Gold and silver? They already exist in the world. They are merely … found. Stumbled across, as you would a wild potato.

But bronze? Bronze is wholly different. It’s something we create. It is a human achievement.

Millennia ago, our ancestors conceived and fashioned something that had never existed in the universe: an alloy of copper and tin, alongside other metals. We, as humans, smelt it and — for the more than 2,000 years it stood as the hardest, most hotly traded metal in the world — we dealt it as well.

That’s why every Olympic bronze medalist can take heart. Bronze stands for something, something profound and deeply inspiring about the human experience, that gold and silver never can or will.

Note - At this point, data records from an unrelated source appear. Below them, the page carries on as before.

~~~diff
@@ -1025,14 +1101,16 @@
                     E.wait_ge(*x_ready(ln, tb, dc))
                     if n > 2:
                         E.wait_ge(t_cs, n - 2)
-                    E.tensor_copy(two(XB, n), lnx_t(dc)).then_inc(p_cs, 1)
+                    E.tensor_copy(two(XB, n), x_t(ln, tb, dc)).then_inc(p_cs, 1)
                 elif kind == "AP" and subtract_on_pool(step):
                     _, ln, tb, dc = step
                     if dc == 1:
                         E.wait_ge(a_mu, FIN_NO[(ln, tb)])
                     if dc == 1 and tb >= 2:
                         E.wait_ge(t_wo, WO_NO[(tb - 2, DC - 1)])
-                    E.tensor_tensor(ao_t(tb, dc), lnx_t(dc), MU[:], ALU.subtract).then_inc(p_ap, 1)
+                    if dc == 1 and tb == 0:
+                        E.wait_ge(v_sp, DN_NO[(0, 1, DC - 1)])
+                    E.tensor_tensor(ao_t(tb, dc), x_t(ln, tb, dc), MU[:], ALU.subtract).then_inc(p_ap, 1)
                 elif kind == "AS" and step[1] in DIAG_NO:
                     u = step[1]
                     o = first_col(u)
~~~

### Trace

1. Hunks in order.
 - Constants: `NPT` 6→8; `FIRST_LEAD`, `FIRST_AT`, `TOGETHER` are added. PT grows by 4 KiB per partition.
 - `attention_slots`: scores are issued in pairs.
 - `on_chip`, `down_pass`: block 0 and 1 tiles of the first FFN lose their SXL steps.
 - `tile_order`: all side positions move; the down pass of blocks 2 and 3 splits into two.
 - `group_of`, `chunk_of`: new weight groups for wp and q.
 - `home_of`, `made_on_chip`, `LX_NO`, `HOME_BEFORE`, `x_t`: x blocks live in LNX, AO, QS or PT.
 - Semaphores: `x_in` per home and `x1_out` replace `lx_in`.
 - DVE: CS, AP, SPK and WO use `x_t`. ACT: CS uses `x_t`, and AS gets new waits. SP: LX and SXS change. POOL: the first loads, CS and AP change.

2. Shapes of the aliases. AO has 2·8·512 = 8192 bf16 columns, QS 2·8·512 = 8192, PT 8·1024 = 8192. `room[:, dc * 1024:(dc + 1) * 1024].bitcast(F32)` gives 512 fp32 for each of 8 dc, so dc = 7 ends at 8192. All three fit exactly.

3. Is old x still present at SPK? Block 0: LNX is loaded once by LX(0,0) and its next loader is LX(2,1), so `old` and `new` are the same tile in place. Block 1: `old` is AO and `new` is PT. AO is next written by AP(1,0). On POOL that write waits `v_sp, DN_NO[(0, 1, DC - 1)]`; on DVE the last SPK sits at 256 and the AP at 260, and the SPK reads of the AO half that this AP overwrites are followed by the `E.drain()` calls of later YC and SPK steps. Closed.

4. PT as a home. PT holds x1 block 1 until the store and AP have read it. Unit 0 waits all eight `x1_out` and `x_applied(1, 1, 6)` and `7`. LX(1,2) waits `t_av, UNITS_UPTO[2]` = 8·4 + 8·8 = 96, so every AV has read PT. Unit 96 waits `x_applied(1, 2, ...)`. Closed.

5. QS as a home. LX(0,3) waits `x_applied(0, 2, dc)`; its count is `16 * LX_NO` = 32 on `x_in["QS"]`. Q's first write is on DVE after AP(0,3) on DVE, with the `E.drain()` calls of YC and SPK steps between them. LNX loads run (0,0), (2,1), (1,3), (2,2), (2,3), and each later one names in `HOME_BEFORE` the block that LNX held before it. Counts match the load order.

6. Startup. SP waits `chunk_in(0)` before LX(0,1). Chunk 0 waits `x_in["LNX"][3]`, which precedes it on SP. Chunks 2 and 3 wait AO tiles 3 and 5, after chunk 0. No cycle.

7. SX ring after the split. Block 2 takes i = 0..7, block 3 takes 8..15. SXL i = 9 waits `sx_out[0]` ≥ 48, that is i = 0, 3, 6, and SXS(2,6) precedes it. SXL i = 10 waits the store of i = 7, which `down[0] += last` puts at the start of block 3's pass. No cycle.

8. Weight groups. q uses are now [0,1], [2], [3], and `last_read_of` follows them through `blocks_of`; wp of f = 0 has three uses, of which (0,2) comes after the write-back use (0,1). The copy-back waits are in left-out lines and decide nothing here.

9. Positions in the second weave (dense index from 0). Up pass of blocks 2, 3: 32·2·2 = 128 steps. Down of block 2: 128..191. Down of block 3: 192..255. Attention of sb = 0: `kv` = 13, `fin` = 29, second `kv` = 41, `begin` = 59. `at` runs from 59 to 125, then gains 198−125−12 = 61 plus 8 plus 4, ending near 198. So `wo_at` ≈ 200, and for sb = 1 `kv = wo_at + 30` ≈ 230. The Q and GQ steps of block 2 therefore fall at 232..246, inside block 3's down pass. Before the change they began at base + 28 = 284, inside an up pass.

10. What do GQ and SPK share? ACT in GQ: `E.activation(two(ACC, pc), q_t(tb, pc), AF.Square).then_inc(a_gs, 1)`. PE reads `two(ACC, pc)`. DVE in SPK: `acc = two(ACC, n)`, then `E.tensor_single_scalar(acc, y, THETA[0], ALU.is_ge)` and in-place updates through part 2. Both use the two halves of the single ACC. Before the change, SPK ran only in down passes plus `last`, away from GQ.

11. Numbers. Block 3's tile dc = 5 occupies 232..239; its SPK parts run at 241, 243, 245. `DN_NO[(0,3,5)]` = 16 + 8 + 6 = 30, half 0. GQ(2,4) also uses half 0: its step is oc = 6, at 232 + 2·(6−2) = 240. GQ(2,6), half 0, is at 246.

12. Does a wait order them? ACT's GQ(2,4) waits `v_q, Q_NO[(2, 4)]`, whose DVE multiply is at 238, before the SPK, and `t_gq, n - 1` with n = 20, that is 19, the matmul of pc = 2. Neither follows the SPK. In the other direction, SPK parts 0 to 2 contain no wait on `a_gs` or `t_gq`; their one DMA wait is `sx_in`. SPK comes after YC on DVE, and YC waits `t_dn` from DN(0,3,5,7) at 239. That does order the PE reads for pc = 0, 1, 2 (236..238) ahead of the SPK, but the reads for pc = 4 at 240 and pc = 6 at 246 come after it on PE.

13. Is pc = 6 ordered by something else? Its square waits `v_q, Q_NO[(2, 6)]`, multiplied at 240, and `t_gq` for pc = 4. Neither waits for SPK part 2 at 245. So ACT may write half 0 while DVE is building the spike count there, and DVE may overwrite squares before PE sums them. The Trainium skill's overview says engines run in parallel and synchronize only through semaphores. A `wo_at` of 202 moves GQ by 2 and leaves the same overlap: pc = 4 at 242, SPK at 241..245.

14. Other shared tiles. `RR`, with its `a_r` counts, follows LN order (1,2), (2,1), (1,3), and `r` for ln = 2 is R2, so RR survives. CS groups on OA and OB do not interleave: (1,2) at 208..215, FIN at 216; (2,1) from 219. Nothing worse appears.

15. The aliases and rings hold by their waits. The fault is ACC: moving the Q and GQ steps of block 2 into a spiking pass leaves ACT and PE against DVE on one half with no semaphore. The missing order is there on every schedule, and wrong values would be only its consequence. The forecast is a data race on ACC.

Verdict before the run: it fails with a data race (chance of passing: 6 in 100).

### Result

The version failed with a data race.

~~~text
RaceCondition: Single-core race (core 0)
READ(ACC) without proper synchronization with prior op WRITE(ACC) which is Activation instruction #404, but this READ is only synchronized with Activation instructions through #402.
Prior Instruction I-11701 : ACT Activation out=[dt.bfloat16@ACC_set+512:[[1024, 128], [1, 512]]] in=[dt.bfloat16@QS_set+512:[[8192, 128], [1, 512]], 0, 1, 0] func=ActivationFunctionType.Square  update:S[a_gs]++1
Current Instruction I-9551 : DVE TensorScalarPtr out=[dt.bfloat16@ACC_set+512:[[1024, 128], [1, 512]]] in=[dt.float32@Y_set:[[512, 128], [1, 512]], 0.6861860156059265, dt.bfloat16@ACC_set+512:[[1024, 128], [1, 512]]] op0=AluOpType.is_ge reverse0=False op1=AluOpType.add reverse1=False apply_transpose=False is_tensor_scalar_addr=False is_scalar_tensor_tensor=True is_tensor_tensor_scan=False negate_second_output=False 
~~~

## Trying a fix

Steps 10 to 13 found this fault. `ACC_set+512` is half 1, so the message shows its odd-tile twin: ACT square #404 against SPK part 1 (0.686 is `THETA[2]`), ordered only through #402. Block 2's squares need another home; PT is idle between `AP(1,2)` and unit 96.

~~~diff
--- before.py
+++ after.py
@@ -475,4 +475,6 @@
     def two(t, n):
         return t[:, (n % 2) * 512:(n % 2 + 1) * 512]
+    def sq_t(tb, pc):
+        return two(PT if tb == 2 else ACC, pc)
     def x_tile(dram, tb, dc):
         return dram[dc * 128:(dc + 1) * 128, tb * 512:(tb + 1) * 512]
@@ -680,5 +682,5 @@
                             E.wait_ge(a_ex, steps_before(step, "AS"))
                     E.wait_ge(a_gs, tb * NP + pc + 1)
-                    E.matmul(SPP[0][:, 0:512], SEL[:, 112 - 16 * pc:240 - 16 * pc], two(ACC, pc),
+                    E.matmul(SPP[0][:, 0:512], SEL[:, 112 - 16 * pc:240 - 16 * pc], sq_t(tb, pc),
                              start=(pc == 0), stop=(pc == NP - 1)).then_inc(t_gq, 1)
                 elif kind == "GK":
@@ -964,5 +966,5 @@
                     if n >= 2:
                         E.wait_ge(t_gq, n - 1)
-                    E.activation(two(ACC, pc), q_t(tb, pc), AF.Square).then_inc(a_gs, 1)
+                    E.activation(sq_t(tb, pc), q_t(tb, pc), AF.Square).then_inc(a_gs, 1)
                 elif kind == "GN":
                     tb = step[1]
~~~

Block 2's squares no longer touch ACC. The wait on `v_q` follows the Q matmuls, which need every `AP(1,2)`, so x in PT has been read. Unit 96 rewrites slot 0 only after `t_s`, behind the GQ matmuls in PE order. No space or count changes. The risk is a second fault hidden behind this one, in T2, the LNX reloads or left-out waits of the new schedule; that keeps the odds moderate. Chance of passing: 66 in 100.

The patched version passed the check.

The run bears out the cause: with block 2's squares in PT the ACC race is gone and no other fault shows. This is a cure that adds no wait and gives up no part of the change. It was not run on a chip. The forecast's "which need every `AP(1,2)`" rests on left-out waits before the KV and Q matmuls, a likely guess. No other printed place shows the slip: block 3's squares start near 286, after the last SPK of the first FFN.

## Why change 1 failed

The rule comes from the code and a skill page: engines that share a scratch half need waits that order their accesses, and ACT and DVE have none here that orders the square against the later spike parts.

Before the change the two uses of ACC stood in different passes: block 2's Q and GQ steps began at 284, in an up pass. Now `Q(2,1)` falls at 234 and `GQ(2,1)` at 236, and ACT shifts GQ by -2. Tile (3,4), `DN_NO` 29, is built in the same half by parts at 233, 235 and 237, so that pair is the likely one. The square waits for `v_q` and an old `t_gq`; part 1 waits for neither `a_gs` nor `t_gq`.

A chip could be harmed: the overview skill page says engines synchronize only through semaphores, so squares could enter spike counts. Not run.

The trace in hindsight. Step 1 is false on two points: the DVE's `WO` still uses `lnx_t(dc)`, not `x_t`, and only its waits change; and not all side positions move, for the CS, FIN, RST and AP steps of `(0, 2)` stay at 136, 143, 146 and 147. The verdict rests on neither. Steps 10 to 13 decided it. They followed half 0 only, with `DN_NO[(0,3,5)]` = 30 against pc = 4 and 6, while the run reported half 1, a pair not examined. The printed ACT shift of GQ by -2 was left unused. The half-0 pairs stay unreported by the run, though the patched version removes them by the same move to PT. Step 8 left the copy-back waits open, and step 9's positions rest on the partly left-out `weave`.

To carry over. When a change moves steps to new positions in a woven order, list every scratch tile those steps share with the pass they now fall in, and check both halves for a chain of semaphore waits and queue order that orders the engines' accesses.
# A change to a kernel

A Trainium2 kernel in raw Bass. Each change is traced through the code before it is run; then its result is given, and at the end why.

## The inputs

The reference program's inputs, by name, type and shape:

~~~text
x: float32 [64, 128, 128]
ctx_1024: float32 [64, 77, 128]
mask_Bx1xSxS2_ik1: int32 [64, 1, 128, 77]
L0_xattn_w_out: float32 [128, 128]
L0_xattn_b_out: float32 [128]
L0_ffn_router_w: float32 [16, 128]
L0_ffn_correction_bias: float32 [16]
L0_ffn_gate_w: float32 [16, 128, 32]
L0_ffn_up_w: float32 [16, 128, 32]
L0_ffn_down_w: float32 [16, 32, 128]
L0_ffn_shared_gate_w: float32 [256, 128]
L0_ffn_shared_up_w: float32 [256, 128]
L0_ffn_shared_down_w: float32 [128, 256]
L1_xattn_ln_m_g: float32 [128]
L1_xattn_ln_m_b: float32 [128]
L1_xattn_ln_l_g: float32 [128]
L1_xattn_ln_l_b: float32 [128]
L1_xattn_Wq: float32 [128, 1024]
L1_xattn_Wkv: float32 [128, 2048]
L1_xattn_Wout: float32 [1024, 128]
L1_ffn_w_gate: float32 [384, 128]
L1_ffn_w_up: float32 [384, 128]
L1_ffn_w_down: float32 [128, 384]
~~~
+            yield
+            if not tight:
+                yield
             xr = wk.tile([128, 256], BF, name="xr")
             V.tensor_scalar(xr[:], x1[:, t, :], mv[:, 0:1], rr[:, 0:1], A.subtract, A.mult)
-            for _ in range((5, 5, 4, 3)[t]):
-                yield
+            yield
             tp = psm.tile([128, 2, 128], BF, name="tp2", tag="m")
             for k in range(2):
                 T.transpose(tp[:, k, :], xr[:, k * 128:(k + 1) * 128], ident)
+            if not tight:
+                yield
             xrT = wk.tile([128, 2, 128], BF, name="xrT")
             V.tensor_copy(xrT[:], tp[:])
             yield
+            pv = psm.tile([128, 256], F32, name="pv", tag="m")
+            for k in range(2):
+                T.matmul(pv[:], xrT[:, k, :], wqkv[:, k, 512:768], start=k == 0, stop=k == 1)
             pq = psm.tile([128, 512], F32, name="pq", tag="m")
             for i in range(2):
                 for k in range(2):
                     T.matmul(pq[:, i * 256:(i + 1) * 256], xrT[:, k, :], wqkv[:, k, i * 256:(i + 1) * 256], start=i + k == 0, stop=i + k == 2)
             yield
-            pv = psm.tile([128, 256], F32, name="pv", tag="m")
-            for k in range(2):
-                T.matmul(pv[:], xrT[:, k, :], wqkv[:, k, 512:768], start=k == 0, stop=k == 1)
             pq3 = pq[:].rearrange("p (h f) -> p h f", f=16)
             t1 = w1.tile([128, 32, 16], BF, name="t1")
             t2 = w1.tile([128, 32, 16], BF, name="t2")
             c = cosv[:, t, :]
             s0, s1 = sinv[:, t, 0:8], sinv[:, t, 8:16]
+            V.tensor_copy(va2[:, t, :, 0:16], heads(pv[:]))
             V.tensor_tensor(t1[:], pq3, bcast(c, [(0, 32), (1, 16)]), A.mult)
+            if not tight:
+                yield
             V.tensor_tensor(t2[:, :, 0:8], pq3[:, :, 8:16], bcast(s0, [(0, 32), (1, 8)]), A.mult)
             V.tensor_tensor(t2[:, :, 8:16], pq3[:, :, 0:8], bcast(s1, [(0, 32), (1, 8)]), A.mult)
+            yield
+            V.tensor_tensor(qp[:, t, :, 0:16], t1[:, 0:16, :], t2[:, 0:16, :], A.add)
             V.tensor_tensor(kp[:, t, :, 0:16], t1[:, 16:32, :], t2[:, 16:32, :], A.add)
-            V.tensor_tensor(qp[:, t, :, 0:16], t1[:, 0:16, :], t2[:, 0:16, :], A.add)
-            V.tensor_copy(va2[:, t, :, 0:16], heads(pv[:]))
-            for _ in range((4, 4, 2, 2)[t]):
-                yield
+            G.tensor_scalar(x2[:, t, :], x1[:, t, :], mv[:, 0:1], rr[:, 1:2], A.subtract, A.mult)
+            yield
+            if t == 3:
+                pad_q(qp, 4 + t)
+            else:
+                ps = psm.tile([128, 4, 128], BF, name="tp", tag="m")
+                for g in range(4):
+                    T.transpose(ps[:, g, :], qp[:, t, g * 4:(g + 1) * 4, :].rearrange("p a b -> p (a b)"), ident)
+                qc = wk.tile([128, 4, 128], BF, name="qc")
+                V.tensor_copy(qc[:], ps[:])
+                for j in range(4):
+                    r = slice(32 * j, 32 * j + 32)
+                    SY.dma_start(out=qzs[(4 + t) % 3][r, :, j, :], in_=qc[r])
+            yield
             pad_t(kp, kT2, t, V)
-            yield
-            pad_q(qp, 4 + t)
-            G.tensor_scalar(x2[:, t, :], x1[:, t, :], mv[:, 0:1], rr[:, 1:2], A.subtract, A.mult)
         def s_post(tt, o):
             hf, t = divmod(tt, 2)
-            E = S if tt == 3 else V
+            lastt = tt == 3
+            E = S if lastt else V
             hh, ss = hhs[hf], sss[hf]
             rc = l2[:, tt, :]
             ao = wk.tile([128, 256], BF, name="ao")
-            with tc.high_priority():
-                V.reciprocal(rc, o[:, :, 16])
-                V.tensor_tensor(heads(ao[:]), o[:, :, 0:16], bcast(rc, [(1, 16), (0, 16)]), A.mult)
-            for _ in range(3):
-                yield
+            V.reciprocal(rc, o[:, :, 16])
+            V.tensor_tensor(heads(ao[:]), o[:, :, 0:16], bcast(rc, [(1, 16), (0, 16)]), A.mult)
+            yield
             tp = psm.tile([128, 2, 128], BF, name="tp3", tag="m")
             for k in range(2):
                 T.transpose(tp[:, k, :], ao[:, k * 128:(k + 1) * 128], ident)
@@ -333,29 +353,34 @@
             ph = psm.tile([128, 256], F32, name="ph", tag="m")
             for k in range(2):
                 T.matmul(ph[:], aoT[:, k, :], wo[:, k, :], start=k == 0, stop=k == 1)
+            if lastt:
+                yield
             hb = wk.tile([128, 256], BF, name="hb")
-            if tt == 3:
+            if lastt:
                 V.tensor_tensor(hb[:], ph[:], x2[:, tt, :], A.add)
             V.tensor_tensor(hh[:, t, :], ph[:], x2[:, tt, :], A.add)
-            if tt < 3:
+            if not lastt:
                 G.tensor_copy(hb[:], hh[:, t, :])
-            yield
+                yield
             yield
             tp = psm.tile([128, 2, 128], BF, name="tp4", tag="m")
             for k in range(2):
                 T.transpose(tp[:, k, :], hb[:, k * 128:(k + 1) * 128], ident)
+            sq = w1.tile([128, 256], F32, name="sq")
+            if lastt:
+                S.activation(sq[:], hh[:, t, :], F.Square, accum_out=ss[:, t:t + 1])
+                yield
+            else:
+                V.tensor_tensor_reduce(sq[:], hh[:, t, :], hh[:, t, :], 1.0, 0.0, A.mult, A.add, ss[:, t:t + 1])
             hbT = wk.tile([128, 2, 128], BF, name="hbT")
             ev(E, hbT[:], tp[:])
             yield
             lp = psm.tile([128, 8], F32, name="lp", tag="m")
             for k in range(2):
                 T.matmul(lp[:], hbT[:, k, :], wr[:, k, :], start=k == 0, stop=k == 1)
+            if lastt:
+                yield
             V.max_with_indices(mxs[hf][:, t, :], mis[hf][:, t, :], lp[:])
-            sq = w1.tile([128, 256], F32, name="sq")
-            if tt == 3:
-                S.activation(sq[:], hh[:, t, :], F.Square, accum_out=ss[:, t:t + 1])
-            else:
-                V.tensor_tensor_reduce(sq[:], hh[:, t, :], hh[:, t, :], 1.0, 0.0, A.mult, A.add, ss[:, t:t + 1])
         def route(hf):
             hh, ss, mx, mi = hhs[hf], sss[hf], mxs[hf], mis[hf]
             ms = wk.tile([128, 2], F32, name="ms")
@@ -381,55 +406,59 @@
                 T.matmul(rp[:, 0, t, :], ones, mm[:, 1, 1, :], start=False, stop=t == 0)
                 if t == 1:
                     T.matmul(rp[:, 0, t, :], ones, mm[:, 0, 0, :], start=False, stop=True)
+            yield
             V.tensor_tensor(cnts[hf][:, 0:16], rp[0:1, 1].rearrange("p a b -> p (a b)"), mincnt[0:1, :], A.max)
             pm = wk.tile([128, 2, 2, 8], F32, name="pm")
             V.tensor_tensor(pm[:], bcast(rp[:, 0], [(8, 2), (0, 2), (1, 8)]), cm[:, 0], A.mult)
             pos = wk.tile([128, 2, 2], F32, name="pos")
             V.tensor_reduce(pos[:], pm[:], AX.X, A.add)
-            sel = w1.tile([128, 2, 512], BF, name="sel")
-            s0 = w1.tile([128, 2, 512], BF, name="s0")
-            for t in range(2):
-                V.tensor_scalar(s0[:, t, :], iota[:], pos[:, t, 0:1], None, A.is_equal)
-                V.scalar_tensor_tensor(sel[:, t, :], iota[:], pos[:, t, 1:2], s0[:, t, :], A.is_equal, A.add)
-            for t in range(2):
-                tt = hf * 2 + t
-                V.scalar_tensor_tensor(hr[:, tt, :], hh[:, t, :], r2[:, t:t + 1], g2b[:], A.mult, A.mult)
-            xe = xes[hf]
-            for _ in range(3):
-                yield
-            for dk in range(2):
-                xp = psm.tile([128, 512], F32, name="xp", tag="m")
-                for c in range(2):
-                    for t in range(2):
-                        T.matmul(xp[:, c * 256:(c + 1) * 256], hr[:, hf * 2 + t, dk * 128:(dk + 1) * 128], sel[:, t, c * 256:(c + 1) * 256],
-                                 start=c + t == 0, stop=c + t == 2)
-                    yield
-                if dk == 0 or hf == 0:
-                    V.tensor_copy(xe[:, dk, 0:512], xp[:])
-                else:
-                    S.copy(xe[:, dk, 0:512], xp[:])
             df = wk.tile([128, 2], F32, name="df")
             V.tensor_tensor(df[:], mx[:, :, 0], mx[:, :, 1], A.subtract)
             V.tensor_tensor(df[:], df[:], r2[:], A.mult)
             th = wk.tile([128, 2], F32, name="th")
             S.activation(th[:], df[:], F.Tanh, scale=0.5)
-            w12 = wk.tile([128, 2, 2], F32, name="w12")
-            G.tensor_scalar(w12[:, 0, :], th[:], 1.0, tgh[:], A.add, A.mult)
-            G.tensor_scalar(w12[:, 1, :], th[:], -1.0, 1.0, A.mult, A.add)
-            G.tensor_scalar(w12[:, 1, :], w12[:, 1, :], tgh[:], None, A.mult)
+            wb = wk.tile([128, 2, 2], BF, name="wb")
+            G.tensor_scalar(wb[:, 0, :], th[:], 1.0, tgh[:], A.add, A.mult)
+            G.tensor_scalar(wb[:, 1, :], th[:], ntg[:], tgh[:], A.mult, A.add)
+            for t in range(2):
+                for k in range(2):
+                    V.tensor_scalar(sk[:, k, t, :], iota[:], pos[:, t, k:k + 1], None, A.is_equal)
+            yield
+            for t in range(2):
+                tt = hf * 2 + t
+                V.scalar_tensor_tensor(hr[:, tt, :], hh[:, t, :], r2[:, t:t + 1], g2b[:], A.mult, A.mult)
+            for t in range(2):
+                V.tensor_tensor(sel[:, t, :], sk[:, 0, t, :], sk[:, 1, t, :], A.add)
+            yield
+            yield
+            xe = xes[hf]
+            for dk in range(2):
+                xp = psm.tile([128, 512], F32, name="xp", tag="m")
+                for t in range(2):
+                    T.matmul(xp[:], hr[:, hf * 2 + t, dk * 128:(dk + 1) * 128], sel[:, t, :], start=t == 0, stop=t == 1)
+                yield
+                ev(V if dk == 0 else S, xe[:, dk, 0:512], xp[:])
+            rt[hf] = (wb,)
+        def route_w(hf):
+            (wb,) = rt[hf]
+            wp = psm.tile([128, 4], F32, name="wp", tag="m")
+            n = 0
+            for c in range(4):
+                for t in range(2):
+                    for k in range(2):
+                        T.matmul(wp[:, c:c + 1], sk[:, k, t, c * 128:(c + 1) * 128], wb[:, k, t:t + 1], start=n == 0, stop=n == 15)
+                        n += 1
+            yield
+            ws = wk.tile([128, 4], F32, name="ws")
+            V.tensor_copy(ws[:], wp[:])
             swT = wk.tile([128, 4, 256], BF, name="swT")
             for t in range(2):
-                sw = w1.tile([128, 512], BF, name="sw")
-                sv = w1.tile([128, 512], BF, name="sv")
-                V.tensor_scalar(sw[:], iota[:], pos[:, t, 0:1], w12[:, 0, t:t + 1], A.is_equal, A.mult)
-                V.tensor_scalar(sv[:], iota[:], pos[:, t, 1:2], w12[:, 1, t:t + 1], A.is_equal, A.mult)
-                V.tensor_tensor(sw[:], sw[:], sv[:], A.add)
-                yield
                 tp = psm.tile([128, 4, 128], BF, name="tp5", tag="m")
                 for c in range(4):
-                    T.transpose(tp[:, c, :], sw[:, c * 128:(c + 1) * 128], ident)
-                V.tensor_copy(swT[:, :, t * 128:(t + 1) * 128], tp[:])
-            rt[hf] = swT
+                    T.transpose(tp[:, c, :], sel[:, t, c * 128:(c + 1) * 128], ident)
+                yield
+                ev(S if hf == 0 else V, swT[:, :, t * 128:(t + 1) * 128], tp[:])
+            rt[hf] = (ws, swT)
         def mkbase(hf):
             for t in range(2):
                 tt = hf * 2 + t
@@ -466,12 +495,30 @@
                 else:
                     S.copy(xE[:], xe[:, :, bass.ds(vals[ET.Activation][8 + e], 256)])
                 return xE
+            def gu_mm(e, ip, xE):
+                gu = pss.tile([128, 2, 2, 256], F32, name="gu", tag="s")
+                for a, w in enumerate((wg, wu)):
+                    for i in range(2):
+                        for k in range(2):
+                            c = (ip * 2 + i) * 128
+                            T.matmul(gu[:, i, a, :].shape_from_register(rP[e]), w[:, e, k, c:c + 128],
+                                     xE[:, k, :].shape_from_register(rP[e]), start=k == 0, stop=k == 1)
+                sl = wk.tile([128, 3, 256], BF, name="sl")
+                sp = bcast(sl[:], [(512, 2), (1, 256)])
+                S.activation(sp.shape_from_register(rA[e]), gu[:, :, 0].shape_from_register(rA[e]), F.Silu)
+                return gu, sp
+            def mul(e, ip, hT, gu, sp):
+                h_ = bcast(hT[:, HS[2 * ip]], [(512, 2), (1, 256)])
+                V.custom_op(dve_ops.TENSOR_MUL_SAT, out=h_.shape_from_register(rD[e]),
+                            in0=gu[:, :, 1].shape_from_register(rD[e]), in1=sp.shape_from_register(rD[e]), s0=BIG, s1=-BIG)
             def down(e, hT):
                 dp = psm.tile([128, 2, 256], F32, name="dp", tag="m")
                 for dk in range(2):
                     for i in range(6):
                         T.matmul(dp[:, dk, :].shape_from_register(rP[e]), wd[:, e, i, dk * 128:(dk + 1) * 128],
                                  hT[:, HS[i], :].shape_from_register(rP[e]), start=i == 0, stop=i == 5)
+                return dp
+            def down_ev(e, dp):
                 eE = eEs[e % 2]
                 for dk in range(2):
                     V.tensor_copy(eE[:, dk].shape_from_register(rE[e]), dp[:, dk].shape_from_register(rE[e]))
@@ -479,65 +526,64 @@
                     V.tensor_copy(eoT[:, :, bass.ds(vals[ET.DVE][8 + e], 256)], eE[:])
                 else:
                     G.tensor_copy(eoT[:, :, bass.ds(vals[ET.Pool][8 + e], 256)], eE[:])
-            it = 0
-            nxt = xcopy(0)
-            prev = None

Not that they need my pep-talk. As a much-cited 1995 paper in the Journal of Personality and Social Psychology noted, winners of Olympic bronze medals are generally happier with their achievement than silver medalists.

According to that paper’s authors, bronze medalists are content to earn a spot on the podium. Silver medalists, however, will spend the rest of their lives tasting the victory that eluded them.

(The fact that they, and they alone, will always be able to use their medals to defend themselves from werewolves offers them, I suppose, only very the coldest of comforts.)